Analyse: Das Kartellrecht und die Macht der Ölmultis
Philipp Rösler will die Preistreiberei an Tankstellen stoppen. Sein Ansatz ist nicht neu.
Düsseldorf. Wirtschaftsminister Philipp Rösler (FDP) hat sich am Mittwoch in die Debatte um hohe Spritpreise eingeschaltet. Er will großen Mineralölkonzernen untersagen, den Kraftstoff teurer an freie Tankstellen zu verkaufen als sie ihn an den eigenen Zapfsäulen anbieten. Dadurch will er den Wettbewerb zwischen Ölmultis und den Freien befeuern und so langfristig eine Preisentspannung herbeiführen.
Dieser Vorschlag ist alles andere als neu: Eine entsprechende Verschärfung des Kartellrechts war bereits 2009 Thema bei den Koalitionsverhandlungen von Schwarz-Gelb. Seit dem 10. November und damit knapp zwei Jahre später liegt nun ein Entwurf für eine Gesetzesnovelle vor.
Konkret geht es darum, dass marktbeherrschende Konzerne ihre kleinere Konkurrenz nicht benachteiligen dürfen. Die Situation bei Mineralöl ist besonders vertrackt: Denn in Deutschland gibt es nur eine Raffineriegesellschaft, die nicht direkt an einen Großkonzern mit eigenen Tankstellen gebunden ist. Das macht es generell schwierig zu verstehen, wie sich der Spritpreis zusammensetzt.
Eine bekannte Folge ist, dass die Mineralölkonzerne den Spritpreis bisweilen billiger an ihren eigenen Tankstellen anbieten, als sie ihn an die freien Tankstellen verkaufen.
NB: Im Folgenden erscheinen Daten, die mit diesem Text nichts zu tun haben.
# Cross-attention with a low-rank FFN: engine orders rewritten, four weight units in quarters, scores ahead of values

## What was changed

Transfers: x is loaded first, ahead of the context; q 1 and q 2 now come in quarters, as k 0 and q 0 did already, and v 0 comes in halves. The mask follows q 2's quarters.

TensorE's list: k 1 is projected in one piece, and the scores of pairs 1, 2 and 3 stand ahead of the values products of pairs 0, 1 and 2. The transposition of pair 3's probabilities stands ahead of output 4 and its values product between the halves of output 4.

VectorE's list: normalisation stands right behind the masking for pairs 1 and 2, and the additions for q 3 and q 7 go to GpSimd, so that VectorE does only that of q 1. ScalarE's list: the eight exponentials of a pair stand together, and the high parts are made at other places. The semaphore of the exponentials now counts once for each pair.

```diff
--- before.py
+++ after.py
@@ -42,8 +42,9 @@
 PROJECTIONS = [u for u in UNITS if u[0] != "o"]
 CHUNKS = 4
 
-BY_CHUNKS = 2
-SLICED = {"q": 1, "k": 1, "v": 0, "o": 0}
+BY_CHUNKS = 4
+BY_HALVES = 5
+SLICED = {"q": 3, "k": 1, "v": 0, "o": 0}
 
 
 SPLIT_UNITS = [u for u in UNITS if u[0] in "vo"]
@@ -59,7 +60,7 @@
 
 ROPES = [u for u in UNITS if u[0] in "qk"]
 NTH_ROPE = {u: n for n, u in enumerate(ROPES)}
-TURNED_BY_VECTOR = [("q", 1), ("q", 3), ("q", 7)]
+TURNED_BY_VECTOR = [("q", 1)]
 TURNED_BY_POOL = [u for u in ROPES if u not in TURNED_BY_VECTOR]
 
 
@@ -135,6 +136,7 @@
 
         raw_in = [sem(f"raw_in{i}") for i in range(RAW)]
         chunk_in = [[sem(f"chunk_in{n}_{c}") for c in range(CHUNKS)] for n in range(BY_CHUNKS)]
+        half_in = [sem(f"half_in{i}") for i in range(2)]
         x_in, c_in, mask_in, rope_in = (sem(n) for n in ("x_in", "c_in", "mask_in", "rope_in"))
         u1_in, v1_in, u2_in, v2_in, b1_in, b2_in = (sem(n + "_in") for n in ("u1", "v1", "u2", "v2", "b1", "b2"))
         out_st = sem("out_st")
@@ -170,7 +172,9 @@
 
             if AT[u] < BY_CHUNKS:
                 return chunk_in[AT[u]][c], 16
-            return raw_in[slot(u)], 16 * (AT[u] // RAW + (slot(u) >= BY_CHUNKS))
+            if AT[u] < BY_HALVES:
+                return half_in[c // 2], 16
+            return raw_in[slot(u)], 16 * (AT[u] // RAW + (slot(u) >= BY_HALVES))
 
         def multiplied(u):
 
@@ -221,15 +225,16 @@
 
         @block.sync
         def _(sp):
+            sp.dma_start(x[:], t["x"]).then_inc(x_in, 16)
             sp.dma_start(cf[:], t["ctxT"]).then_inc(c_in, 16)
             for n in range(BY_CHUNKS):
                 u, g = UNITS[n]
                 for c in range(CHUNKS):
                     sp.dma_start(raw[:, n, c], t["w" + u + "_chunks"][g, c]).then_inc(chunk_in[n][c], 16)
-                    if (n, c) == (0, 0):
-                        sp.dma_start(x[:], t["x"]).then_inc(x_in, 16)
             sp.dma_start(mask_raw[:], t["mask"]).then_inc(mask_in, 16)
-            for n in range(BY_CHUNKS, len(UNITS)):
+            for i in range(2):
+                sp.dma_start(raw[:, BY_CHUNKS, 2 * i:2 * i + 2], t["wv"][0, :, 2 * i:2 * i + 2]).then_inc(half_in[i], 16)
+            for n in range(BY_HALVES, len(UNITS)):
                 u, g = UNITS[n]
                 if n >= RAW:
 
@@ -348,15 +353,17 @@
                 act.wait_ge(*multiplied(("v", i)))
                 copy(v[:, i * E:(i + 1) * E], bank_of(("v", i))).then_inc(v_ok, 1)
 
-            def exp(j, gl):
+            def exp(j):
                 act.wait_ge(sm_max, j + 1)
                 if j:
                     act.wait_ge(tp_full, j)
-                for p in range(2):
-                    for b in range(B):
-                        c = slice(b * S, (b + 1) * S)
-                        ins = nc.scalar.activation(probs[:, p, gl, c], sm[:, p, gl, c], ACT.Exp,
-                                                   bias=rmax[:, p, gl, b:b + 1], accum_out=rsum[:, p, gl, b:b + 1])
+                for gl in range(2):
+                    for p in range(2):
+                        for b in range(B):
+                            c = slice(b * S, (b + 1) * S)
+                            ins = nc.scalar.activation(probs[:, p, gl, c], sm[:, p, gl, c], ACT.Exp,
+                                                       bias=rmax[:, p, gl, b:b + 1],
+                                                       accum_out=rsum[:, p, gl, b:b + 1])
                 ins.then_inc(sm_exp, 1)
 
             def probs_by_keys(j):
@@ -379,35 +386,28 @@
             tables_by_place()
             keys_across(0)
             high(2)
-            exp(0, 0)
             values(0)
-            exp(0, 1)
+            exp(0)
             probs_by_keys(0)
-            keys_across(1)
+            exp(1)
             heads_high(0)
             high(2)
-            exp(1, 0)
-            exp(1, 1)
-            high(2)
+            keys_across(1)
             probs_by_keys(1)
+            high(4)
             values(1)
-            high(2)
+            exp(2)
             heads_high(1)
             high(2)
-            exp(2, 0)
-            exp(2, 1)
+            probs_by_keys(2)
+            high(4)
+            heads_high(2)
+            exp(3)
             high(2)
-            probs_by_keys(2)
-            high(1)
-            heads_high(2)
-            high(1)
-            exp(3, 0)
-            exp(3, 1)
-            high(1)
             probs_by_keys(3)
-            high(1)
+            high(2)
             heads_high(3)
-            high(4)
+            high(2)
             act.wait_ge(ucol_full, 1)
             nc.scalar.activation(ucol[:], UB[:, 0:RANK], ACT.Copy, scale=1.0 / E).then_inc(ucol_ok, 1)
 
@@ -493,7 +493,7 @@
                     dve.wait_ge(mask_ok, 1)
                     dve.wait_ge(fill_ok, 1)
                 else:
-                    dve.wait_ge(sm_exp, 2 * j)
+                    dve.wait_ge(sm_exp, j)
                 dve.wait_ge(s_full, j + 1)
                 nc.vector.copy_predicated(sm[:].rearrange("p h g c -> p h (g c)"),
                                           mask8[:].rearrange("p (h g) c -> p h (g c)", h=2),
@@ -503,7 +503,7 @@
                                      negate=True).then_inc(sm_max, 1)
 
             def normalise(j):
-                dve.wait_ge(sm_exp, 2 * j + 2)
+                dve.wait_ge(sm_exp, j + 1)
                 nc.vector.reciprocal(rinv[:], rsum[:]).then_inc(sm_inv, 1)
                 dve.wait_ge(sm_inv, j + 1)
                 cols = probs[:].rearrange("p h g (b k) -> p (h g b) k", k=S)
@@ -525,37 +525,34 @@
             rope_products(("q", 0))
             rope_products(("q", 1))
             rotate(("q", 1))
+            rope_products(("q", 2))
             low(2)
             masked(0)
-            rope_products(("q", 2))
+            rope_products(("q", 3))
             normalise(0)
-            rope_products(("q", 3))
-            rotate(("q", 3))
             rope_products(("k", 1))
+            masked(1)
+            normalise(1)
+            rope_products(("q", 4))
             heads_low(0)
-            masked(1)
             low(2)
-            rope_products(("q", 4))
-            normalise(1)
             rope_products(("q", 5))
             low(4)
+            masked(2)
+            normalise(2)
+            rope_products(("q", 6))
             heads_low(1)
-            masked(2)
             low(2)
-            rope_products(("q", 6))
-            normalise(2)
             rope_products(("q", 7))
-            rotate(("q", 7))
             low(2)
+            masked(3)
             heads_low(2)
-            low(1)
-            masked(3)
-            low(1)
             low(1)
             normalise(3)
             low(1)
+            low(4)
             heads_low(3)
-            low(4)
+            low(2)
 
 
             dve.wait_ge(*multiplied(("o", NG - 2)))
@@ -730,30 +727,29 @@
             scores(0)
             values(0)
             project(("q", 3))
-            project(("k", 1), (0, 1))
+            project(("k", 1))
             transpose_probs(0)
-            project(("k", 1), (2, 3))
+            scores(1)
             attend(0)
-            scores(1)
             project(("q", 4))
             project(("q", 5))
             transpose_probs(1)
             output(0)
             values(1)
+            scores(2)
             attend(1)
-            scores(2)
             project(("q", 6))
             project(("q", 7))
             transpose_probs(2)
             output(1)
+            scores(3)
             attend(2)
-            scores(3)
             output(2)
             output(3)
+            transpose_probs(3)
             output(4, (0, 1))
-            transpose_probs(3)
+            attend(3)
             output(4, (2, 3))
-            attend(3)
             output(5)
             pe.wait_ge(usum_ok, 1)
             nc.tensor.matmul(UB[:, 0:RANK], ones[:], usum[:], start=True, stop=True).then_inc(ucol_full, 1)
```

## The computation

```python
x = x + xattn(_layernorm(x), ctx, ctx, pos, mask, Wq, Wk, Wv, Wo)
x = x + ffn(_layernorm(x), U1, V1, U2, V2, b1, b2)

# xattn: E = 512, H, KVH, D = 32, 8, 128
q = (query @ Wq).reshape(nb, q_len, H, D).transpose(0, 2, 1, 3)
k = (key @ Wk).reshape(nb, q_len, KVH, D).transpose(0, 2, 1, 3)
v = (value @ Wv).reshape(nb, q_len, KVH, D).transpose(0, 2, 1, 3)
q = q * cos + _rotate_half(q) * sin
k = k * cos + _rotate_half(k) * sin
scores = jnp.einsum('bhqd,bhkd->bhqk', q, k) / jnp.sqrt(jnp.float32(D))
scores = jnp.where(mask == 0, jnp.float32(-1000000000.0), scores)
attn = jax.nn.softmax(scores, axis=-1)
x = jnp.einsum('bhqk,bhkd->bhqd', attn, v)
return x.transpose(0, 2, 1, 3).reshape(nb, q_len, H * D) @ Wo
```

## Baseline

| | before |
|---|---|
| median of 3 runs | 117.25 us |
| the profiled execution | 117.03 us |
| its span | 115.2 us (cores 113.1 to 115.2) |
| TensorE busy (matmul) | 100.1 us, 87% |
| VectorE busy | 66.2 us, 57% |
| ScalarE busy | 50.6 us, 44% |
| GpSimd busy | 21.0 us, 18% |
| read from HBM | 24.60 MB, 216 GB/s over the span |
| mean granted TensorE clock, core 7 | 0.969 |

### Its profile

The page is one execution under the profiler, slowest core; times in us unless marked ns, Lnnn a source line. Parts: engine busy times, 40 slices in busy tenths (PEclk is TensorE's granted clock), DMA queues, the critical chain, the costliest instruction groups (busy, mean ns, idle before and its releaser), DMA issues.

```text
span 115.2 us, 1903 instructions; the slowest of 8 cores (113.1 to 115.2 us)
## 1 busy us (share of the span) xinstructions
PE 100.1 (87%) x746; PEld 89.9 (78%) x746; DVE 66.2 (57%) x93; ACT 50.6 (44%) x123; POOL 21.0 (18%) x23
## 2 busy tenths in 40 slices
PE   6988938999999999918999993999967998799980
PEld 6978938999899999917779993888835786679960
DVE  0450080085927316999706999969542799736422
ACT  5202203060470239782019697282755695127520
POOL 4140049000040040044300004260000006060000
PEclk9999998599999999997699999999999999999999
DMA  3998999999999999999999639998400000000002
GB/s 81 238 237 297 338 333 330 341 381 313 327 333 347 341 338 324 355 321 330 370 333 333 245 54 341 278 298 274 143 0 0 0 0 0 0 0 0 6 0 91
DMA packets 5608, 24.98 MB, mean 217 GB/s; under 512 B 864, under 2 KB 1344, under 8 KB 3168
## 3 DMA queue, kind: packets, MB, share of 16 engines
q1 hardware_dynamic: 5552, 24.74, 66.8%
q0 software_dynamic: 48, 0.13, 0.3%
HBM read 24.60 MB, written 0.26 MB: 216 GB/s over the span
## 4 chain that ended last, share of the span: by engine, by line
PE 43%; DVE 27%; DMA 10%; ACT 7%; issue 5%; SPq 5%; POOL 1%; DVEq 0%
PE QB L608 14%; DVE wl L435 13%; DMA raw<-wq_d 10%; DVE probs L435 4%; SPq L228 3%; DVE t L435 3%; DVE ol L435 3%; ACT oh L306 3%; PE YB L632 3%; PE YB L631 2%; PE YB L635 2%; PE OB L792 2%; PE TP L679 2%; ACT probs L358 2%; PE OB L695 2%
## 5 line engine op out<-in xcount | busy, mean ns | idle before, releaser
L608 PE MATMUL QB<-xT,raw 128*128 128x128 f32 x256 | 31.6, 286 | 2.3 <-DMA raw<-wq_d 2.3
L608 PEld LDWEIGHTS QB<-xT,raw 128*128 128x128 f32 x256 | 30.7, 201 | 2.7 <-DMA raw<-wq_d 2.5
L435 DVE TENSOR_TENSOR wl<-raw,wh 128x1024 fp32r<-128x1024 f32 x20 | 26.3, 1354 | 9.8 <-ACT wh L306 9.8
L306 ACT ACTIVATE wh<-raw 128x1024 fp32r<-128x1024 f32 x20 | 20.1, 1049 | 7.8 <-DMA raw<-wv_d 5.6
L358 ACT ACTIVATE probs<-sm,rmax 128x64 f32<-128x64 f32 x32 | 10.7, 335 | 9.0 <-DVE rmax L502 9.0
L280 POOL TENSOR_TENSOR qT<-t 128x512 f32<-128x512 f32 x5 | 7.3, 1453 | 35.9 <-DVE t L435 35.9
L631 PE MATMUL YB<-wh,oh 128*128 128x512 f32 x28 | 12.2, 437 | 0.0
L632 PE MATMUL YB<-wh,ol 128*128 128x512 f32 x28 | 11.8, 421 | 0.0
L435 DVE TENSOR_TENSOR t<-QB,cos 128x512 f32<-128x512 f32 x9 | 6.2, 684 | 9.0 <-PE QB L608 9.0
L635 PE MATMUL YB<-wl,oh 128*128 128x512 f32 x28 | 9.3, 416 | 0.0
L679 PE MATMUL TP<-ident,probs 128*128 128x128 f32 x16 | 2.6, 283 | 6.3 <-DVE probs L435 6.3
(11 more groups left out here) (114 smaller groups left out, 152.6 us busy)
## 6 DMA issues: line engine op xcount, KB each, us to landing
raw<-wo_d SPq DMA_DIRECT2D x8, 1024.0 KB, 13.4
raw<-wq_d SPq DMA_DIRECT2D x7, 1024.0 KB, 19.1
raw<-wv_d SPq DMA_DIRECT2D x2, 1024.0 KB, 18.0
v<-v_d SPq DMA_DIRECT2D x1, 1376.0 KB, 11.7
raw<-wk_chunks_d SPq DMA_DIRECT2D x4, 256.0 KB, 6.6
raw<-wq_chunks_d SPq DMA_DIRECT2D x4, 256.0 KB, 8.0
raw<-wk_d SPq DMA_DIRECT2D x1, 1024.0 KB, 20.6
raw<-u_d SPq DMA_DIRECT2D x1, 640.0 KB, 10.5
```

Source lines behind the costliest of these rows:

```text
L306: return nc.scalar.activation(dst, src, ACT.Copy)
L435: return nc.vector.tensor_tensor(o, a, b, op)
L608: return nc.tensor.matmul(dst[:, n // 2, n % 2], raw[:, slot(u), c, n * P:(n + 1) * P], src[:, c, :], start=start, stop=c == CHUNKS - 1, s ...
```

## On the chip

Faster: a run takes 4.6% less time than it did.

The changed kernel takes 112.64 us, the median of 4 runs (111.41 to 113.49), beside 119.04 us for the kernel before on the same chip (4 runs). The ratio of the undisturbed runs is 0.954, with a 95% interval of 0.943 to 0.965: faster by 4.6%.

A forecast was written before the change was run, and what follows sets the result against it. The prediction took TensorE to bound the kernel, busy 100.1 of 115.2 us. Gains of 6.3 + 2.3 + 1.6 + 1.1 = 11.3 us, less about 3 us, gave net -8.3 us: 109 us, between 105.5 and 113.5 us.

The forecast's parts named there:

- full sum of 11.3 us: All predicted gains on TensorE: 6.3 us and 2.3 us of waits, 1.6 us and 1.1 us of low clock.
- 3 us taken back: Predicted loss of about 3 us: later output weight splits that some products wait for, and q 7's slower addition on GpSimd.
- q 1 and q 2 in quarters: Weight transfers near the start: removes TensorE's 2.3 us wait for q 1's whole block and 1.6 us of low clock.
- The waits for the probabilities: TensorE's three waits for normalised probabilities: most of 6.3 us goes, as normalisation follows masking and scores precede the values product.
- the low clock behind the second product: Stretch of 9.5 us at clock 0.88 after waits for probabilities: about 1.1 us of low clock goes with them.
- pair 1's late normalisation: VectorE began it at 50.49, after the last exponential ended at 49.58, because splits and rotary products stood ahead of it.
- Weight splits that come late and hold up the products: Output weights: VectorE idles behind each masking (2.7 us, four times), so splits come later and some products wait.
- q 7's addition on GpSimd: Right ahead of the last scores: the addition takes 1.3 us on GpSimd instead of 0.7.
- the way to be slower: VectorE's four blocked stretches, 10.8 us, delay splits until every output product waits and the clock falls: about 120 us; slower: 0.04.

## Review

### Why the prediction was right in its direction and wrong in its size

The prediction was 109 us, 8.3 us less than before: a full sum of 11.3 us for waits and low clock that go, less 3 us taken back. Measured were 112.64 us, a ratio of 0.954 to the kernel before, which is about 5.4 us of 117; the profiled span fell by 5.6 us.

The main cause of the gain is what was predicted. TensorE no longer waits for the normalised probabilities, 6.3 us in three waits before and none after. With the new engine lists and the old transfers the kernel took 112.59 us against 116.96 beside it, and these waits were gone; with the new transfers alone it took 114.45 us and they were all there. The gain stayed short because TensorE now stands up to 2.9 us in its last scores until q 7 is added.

Der Automobilclub ADAC ist alarmiert. „Die freien Tankstellen sind ein wichtiges Preiskorrektiv. Es wäre fatal, wenn immer mehr von ihnen wegbrechen würden, weil sie ihrer Existenzgrundlage beraubt werden“, sagt ADAC-Sprecher Andreas Hölzel.
Dabei verbietet das Gesetz gegen Wettbewerbsbeschränkungen in den Paragrafen 18 bis 20 jetzt schon, die kleineren Anbieter derart zu benachteiligen. „Bis jetzt ist das Gesetz aber völlig harmlos formuliert. Zum Beispiel ist diese Preispolitik nur strafbar, wenn sie häufiger als gelegentlich vorkommt. Man fragt sich, was das heißen soll“, kritisiert Axel Graf Bülow, Hauptgeschäftsführer des Bundesverbandes freier Tankstellen.
Er sagt aber auch: „Ich glaube noch nicht einmal, dass die Großkonzerne das absichtlich machen. Das liegt einfach an den häufigen Preissprüngen.“
Die vom Wirtschaftsministerium ausgearbeitete Gesetzesverschärfung bleibt aus Sicht mehrerer Fachanwälte hinter den Erwartungen zurück. Allerdings wird darin die Rolle der Verbraucherverbände gestärkt. Sie erhalten die Möglichkeit, Unternehmen wegen eines Kartellrechtsverstoßes für Schäden in Anspruch zu nehmen, wenn viele Verbraucher davon betroffen sind. Geplanter Zeitpunkt des Inkrafttretens ist der 1. Januar 2013.